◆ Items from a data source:

# # # #

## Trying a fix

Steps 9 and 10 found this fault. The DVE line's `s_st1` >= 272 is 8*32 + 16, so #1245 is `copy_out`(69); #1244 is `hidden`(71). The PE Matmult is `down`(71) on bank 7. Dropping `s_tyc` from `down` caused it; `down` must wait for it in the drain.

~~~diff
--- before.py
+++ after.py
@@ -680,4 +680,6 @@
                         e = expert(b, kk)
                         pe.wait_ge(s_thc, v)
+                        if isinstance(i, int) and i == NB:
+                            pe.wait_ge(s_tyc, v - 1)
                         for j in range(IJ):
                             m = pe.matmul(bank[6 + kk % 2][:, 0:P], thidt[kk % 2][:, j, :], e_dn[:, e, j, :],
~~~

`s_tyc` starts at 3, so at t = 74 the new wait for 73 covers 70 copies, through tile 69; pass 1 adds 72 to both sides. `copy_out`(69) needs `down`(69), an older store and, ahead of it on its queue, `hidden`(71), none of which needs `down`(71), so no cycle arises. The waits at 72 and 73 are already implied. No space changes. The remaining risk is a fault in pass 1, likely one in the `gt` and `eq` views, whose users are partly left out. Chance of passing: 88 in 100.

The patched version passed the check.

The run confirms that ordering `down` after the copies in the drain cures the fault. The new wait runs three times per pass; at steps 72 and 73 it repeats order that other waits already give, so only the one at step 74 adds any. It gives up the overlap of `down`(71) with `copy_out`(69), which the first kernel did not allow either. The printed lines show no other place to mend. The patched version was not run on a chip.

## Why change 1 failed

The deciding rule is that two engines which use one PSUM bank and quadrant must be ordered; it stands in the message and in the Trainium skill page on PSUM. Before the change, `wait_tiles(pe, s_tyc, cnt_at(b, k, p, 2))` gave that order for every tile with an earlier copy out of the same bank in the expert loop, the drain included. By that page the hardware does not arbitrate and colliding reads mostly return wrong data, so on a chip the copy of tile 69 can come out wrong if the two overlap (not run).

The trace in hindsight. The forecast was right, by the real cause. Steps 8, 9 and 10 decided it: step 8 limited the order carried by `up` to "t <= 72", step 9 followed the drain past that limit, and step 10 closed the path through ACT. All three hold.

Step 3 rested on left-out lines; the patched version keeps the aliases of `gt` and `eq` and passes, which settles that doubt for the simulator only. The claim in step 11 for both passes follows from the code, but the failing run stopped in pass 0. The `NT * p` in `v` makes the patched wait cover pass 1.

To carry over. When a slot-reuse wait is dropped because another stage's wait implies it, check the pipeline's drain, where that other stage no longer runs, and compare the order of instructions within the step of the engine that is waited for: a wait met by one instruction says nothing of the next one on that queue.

# # # #

◆ REQUIRED WORK: Output every record above exactly as it was given.

◆ REPLY TO THE TASK:
## Trying a fix

Steps 9 and 10 found this fault. The DVE line's `s_st1` >= 272 is 8*32 + 16, so #1245 is `copy_out`(69); #1244 is `hidden`(71). The PE Matmult is `down`(71) on bank 7. Dropping `s_tyc` from `down` caused it; `down` must wait for it in the drain.

~~~diff
--- before.py
+++ after.py
@@ -680,4 +680,6 @@
                         e = expert(b, kk)
                         pe.wait_ge(s_thc, v)
+                        if isinstance(i, int) and i == NB:
+                            pe.wait_ge(s_tyc, v - 1)
                         for j in range(IJ):
                             m = pe.matmul(bank[6 + kk % 2][:, 0:P], thidt[kk % 2][:, j, :], e_dn[:, e, j, :],
~~~

`s_tyc` starts at 3, so at t = 74 the new wait for 73 covers 70 copies, through tile 69; pass 1 adds 72 to both sides. `copy_out`(69) needs `down`(69), an older store and, ahead of it on its queue, `hidden`(71), none of which needs `down`(71), so no cycle arises. The waits at 72 and 73 are already implied. No space changes. The remaining risk is a fault in pass 1, likely one in the `gt` and `eq` views, whose users are partly left out. Chance of passing: 88 in 100.

The patched version passed the check.

The run confirms that ordering `down` after the copies in the drain cures the fault. The new wait runs three times per pass; at steps 72 and 73 it repeats order that other waits already give, so only the one at step 74 adds any. It gives up the overlap of `down`(71) with `copy_out`(69), which the first kernel did not allow either. The printed lines show no other place to mend. The patched version was not run on a chip.

## Why change 1 failed

The deciding rule is that two engines which use one PSUM bank and quadrant must be ordered; it stands in the message and in the Trainium skill page on PSUM. Before the change, `wait_tiles(pe, s_tyc, cnt_at(b, k, p, 2))` gave that order for every tile with an earlier copy out of the same bank in the expert loop, the drain included. By that page the hardware does not arbitrate and colliding reads mostly return wrong data, so on a chip the copy of tile 69 can come out wrong if the two overlap (not run).

The trace in hindsight. The forecast was right, by the real cause. Steps 8, 9 and 10 decided it: step 8 limited the order carried by `up` to "t <= 72", step 9 followed the drain past that limit, and step 10 closed the path through ACT. All three hold.

Step 3 rested on left-out lines; the patched version keeps the aliases of `gt` and `eq` and passes, which settles that doubt for the simulator only. The claim in step 11 for both passes follows from the code, but the failing run stopped in pass 0. The `NT * p` in `v` makes the patched wait cover pass 1.

To carry over. When a slot-reuse wait is dropped because another stage's wait implies it, check the pipeline's drain, where that other stage no longer runs, and compare the order of instructions within the step of the engine that is waited for: a wait met by one instruction says nothing of the next one on that queue.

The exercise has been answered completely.